Mar 23rd 2019

In a wooded clearing, a sweaty pro wrestler’s truncated torso, projects a survival knife from an invisible blowgun. Next to him, a faceless and blue cowpoke floats in a field of wildflowers seen through a chain link fence. On the blank page of a picture album, faces of parole violators and vagrants are arranged in a yearbook grid. Each one could be a cousin, a sister’s boyfriend, but never partner or lover. The works in Fumbling Heart float in the same soup, one that simmers with repression, and has the odor of desperate longing.

My thinking is compulsively narrative, and I do no favors with all the fiction I read. Among the works in this show are four oil paintings of the same motif: a millworker’s house has crushed a booted figure. It is the house that lifted Dorothy, and here it has landed with finality. The four titles are taken from James Purdy’s 1972 novel I Am Elijah Thrush. I am currently making my way through the works of James Purdy, who portrays male attraction in the 1920s with impossible frankness, creating tension not because of repression, but because of the fraught nature of loving.
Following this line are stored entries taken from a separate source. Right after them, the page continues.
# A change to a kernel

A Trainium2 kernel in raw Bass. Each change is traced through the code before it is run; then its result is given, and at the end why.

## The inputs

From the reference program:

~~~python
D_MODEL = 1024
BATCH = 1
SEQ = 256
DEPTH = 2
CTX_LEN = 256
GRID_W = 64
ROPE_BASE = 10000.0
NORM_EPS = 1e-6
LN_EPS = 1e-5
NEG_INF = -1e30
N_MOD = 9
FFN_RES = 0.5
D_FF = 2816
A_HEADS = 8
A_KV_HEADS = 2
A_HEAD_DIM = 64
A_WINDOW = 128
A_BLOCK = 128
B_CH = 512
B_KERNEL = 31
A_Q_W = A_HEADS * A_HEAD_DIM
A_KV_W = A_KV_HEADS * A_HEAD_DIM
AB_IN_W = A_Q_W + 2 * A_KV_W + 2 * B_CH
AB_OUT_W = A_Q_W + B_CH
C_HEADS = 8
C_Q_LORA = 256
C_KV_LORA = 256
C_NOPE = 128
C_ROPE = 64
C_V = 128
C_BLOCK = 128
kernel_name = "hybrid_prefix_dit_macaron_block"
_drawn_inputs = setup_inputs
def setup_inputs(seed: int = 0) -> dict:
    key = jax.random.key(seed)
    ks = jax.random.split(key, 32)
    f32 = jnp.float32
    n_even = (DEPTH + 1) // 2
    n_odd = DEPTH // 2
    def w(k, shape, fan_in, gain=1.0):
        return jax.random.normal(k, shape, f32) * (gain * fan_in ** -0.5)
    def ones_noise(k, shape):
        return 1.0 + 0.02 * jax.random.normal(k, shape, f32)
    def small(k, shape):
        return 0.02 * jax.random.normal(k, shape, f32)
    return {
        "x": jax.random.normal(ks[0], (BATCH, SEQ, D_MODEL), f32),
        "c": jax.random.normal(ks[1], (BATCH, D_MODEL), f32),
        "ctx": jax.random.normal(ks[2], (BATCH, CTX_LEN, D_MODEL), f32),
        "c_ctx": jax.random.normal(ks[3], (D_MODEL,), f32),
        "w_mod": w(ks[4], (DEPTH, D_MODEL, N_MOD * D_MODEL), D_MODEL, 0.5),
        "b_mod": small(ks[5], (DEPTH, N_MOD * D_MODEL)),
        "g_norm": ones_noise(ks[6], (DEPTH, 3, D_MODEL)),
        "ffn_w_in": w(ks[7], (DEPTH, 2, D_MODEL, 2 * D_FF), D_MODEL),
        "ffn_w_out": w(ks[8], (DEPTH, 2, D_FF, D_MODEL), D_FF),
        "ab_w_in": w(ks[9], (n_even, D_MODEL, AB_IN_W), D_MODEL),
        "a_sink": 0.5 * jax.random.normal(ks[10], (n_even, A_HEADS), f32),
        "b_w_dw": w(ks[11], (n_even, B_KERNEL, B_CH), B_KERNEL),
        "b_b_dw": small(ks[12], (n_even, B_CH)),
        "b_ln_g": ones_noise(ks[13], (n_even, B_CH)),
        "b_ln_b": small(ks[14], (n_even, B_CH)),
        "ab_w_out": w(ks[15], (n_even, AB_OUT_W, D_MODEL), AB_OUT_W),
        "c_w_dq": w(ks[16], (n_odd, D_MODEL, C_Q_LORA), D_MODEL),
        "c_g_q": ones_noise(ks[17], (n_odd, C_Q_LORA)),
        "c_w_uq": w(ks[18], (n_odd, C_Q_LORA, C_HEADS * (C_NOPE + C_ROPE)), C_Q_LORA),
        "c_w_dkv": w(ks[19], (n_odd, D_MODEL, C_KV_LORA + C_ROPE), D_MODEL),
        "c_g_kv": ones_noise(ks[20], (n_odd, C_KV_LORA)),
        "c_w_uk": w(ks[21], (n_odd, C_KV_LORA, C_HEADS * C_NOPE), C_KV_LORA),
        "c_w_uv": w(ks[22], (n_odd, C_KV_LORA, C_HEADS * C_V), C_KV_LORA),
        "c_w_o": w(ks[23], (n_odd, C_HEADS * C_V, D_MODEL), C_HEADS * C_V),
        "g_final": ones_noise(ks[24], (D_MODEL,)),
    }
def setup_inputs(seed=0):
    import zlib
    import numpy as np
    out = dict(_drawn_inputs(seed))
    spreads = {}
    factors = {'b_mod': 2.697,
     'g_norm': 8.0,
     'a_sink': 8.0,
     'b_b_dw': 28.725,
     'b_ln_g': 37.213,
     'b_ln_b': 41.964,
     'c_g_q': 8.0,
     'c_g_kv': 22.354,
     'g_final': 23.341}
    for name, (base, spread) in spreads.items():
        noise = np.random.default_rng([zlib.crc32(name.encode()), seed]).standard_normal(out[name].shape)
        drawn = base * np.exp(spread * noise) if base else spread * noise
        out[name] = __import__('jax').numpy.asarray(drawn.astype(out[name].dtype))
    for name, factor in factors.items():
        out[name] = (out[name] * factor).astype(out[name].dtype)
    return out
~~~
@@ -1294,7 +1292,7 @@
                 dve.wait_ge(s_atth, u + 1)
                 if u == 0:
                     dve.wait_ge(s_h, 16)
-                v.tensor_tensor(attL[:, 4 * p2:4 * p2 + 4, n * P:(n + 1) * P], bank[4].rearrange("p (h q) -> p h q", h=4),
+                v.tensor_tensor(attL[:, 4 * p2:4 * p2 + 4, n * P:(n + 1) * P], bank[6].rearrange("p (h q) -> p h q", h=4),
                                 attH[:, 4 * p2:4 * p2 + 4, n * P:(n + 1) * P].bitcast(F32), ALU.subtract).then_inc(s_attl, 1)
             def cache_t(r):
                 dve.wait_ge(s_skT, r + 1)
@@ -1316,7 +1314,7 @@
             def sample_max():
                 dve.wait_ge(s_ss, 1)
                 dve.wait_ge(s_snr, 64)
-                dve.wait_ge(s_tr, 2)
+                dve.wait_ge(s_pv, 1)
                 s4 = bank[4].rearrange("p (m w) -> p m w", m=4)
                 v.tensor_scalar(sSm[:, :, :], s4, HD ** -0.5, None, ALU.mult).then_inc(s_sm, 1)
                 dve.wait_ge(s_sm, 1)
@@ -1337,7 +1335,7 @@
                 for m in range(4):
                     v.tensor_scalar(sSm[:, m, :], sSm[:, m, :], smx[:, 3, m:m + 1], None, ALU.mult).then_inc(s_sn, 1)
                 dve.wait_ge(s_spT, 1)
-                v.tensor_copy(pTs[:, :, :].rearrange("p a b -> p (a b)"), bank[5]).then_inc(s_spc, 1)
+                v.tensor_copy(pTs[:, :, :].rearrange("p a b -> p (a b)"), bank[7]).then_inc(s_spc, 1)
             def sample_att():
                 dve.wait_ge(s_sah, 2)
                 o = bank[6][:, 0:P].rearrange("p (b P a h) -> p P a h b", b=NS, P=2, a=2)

Blood is spilled, and loneliness is resolute.

The fiction I employ could be classified as regional and insistently American. I place one century next to another, to acknowledge a fraught past that is contained in any representation of this country. I consider my works’ materiality as important as the characters I depict. Equally significant is my hand that models a form, and the style it can mimic. Two vessels, referencing pre-Columbian ceramics, wear shoulder pads and a jock strap. They are titled Urinal End and Urinal Guard. These containers were originally made in response to a group of pictures I took in 2014 of truck drivers, that I photographed without permission. As these ‘dads on thrones’ drove past at 70mph, I leaned out the passenger side window of a neighboring vehicle, and stole an image. The urinals are fictive gifts, or a false amends, and they act simultaneously as atonement and transgression.

One would be right in saying that my gaze is directed by desire. But my fascination is with the complexity of desire’s origin, and the ways in which it dictates behavior. I’m talking about an arousal template molded from the home interior and one’s own family unit, as well as from societal givens. For me the jewel is how this internal “carrot on a stick” has the potential to complicate a moral compass, and I am most interested in this trouble. Not as a boy taking pleasure in being naughty, but as man baffled by his own fumbling heart.